+++ SUPPLIED MATERIAL

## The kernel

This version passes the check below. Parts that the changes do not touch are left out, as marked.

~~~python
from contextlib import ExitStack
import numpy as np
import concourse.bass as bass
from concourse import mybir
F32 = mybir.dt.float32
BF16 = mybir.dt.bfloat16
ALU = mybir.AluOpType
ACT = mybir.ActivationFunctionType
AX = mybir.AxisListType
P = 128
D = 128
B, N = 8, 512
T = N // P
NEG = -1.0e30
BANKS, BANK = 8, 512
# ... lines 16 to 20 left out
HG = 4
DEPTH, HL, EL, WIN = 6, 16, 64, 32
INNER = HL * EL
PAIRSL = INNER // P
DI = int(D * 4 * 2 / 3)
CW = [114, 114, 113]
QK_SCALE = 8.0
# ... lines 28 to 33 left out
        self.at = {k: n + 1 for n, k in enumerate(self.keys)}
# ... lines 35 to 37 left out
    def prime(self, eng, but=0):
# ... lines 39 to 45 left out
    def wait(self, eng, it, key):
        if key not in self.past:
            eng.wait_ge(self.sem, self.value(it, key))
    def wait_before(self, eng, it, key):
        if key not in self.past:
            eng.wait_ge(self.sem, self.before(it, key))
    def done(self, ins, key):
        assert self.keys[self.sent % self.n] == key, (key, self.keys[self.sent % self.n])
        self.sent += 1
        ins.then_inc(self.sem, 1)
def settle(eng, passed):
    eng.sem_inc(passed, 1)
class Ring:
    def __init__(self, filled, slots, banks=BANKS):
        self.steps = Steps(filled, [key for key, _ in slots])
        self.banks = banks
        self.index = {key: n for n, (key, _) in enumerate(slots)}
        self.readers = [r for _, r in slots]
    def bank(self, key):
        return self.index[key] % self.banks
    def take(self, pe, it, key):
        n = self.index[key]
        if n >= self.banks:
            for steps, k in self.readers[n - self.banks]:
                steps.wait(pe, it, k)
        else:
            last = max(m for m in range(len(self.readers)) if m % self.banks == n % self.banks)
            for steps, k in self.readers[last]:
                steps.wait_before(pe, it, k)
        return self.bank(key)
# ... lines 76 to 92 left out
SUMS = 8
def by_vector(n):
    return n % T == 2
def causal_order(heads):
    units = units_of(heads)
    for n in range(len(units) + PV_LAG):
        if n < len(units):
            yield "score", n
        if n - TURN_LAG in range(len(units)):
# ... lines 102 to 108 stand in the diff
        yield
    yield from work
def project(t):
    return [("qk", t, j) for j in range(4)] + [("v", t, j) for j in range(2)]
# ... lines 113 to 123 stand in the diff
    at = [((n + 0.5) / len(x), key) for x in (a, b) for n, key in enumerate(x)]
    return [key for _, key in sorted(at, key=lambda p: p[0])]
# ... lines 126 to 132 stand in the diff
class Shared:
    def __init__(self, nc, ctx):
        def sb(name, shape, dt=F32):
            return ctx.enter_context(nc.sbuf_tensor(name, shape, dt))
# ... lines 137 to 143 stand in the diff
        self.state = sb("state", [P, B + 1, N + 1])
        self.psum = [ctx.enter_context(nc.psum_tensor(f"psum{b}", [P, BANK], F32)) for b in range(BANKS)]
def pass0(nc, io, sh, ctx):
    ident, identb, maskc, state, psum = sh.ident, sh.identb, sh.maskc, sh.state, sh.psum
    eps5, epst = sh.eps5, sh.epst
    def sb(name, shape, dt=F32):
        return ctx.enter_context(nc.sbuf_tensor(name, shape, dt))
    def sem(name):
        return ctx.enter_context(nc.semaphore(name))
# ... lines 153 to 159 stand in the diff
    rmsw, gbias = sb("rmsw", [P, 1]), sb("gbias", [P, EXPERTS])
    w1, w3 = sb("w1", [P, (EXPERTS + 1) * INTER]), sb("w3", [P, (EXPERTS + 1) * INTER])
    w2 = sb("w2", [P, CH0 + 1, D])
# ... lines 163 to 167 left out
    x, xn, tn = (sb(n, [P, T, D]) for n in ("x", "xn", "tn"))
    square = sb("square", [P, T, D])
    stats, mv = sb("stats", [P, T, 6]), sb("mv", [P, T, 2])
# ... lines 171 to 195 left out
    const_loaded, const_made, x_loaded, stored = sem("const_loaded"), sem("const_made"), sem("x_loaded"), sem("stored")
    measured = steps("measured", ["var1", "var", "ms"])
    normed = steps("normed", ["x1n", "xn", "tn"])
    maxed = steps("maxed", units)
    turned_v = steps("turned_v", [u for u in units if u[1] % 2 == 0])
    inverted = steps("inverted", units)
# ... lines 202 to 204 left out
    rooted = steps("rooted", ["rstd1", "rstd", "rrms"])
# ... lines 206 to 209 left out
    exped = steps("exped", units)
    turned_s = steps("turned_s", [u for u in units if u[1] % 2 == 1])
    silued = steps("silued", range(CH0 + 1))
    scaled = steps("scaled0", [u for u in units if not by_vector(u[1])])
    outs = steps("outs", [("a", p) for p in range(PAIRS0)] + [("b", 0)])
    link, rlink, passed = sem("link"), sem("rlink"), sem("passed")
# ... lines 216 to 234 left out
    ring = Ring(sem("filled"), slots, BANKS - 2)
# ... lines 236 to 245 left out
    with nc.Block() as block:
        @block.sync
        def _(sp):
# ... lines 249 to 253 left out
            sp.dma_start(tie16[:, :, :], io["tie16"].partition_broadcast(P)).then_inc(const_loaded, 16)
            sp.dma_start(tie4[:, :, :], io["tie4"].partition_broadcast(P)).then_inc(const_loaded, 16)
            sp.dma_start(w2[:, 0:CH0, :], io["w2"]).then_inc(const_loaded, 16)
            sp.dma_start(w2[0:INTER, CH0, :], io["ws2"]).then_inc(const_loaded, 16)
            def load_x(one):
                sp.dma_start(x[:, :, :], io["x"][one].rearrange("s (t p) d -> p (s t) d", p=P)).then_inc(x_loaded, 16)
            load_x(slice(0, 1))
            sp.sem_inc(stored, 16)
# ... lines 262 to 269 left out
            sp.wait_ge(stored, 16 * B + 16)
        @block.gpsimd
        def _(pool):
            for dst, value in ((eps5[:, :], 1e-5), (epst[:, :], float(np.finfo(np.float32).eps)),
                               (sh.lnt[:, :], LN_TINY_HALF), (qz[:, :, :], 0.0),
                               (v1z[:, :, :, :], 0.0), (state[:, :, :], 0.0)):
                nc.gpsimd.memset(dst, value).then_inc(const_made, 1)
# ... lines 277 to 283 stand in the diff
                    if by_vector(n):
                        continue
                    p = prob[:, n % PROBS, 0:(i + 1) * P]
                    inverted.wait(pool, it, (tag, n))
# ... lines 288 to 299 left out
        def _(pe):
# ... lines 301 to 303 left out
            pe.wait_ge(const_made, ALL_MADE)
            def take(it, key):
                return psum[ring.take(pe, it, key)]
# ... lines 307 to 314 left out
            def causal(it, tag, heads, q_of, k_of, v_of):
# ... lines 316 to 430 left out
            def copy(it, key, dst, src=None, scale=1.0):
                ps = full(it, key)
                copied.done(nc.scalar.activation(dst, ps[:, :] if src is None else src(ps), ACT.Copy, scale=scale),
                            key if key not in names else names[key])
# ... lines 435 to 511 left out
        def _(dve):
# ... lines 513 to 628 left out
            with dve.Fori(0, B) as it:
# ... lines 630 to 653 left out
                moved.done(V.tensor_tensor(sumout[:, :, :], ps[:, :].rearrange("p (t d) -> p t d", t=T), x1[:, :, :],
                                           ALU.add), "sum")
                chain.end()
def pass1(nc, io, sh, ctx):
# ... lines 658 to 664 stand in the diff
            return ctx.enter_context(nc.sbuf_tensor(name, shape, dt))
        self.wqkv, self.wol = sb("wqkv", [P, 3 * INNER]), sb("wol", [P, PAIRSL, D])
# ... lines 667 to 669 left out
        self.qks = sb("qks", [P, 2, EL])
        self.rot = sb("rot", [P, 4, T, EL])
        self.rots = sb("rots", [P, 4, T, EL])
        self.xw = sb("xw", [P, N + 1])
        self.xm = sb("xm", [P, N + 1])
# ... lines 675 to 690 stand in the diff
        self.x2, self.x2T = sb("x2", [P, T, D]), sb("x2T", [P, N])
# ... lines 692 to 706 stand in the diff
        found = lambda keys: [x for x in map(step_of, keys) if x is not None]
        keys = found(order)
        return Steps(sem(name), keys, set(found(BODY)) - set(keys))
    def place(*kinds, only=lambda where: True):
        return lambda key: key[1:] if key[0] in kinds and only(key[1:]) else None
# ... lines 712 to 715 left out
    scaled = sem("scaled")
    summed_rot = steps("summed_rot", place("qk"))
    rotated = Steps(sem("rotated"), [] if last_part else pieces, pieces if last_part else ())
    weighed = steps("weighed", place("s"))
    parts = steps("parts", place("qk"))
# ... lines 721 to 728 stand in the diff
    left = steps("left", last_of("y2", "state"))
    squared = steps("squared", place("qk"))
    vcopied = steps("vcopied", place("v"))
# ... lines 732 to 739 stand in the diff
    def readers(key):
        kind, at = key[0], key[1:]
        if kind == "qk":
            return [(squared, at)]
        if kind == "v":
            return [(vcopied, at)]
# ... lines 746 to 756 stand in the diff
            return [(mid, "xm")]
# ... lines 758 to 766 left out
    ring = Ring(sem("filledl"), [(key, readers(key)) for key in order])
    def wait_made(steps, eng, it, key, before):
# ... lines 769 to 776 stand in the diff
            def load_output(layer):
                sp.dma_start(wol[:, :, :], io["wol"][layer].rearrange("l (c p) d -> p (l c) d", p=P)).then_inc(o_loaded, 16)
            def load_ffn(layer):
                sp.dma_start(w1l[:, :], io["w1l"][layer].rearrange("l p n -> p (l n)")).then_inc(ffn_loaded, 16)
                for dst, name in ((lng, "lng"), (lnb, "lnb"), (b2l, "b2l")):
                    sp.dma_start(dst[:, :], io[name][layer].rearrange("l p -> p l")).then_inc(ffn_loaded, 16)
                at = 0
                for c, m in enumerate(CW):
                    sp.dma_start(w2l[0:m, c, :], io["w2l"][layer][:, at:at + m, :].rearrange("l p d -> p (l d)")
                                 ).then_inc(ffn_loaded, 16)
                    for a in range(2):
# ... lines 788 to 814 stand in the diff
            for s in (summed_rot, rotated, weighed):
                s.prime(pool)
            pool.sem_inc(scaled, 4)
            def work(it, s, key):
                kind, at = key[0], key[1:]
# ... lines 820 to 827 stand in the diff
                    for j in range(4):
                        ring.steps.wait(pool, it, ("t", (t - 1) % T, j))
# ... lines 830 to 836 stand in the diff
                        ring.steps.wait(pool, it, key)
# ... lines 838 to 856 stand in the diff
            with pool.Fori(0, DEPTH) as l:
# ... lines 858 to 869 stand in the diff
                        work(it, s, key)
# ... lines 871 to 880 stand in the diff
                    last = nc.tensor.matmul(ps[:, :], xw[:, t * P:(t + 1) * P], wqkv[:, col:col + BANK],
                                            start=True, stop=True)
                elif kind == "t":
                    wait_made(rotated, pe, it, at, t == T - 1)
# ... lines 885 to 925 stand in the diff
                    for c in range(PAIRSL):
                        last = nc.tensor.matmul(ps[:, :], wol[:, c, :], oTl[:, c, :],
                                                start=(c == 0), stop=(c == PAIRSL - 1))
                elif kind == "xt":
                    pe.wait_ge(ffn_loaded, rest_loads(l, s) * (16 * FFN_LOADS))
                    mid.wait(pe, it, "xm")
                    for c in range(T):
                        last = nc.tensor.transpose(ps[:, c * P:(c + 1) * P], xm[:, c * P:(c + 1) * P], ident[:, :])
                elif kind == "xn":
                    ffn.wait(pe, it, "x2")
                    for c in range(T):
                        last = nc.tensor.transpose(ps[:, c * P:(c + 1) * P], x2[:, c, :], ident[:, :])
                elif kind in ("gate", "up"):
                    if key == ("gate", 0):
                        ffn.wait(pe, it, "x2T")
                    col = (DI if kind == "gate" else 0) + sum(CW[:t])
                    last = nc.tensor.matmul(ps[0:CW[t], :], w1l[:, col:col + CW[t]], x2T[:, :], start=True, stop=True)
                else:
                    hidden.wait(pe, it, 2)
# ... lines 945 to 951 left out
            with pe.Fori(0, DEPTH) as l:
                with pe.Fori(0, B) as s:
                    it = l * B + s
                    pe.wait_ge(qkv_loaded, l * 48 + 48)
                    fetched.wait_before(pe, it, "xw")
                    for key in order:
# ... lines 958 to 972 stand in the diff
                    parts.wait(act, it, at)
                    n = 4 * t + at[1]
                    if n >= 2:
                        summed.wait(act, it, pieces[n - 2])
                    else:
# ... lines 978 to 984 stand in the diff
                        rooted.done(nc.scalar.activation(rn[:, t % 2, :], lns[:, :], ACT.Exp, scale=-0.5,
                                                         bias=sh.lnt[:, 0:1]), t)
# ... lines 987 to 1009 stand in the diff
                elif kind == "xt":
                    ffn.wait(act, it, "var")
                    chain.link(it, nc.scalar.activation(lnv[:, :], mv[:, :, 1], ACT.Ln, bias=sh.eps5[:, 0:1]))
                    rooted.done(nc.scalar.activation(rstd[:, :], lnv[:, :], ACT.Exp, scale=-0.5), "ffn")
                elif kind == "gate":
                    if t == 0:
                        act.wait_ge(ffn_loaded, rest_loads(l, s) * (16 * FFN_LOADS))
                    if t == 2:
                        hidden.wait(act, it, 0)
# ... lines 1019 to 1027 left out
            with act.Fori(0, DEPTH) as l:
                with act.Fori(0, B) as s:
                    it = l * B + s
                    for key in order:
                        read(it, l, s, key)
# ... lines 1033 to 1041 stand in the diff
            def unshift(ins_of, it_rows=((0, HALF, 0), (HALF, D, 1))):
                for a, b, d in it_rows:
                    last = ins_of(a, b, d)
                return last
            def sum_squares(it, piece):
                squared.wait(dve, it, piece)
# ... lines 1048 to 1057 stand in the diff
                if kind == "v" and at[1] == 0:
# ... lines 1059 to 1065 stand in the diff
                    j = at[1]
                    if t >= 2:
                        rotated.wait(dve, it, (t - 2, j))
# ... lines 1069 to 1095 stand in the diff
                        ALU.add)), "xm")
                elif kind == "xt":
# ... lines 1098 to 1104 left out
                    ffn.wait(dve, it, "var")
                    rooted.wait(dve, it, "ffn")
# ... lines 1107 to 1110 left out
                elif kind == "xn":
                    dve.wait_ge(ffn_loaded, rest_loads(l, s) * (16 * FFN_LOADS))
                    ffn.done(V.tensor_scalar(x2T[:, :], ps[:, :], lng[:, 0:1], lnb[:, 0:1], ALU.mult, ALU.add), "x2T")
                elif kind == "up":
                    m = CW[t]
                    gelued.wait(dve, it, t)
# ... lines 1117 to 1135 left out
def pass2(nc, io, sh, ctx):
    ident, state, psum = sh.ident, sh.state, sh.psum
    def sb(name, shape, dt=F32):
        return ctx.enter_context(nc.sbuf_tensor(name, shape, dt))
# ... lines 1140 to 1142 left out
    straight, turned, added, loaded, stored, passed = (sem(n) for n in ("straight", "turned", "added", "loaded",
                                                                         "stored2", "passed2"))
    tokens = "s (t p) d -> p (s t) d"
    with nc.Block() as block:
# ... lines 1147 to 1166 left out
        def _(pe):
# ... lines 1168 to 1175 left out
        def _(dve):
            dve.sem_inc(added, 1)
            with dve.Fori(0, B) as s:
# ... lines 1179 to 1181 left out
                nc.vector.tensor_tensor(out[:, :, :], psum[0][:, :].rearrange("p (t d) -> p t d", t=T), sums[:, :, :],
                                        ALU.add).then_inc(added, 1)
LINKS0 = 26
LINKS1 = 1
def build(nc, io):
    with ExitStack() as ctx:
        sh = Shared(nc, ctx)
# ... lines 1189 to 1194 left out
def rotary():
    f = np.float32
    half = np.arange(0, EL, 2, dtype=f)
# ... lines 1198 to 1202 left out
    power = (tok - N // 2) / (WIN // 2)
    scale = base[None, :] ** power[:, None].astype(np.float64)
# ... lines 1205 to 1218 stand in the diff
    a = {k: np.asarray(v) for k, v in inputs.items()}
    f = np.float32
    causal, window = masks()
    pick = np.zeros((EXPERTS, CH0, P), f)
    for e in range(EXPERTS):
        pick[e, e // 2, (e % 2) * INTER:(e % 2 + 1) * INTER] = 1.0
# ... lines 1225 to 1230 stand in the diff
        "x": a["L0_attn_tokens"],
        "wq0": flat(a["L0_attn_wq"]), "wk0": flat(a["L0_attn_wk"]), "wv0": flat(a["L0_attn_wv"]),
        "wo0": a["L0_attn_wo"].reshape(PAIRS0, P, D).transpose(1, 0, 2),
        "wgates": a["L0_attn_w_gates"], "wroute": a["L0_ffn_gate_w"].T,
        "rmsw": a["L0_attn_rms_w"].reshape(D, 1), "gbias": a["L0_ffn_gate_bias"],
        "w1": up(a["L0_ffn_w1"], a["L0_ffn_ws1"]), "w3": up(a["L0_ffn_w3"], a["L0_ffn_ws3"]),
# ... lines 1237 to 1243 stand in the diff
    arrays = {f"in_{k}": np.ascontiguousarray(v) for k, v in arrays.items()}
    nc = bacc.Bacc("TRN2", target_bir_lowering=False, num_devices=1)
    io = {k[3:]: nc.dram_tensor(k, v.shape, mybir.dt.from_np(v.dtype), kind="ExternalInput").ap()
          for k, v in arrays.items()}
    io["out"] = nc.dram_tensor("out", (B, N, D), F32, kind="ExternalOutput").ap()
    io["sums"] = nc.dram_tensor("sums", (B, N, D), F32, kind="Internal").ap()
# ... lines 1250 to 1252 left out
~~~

++++++

§ ASSIGNMENT
Please, from the entries above, set down exactly the lines from the one containing "last = max(m" through the one containing "at = [((n + 0.5)", and only those.

§ RESULT OF THE TASK
            last = max(m for m in range(len(self.readers)) if m % self.banks == n % self.banks)
            for steps, k in self.readers[last]:
                steps.wait_before(pe, it, k)
        return self.bank(key)
# ... lines 76 to 92 left out
SUMS = 8
def by_vector(n):
    return n % T == 2
def causal_order(heads):
    units = units_of(heads)
    for n in range(len(units) + PV_LAG):
        if n < len(units):
            yield "score", n
        if n - TURN_LAG in range(len(units)):
# ... lines 102 to 108 stand in the diff
        yield
    yield from work
def project(t):
    return [("qk", t, j) for j in range(4)] + [("v", t, j) for j in range(2)]
# ... lines 113 to 123 stand in the diff
    at = [((n + 0.5) / len(x), key) for x in (a, b) for n, key in enumerate(x)]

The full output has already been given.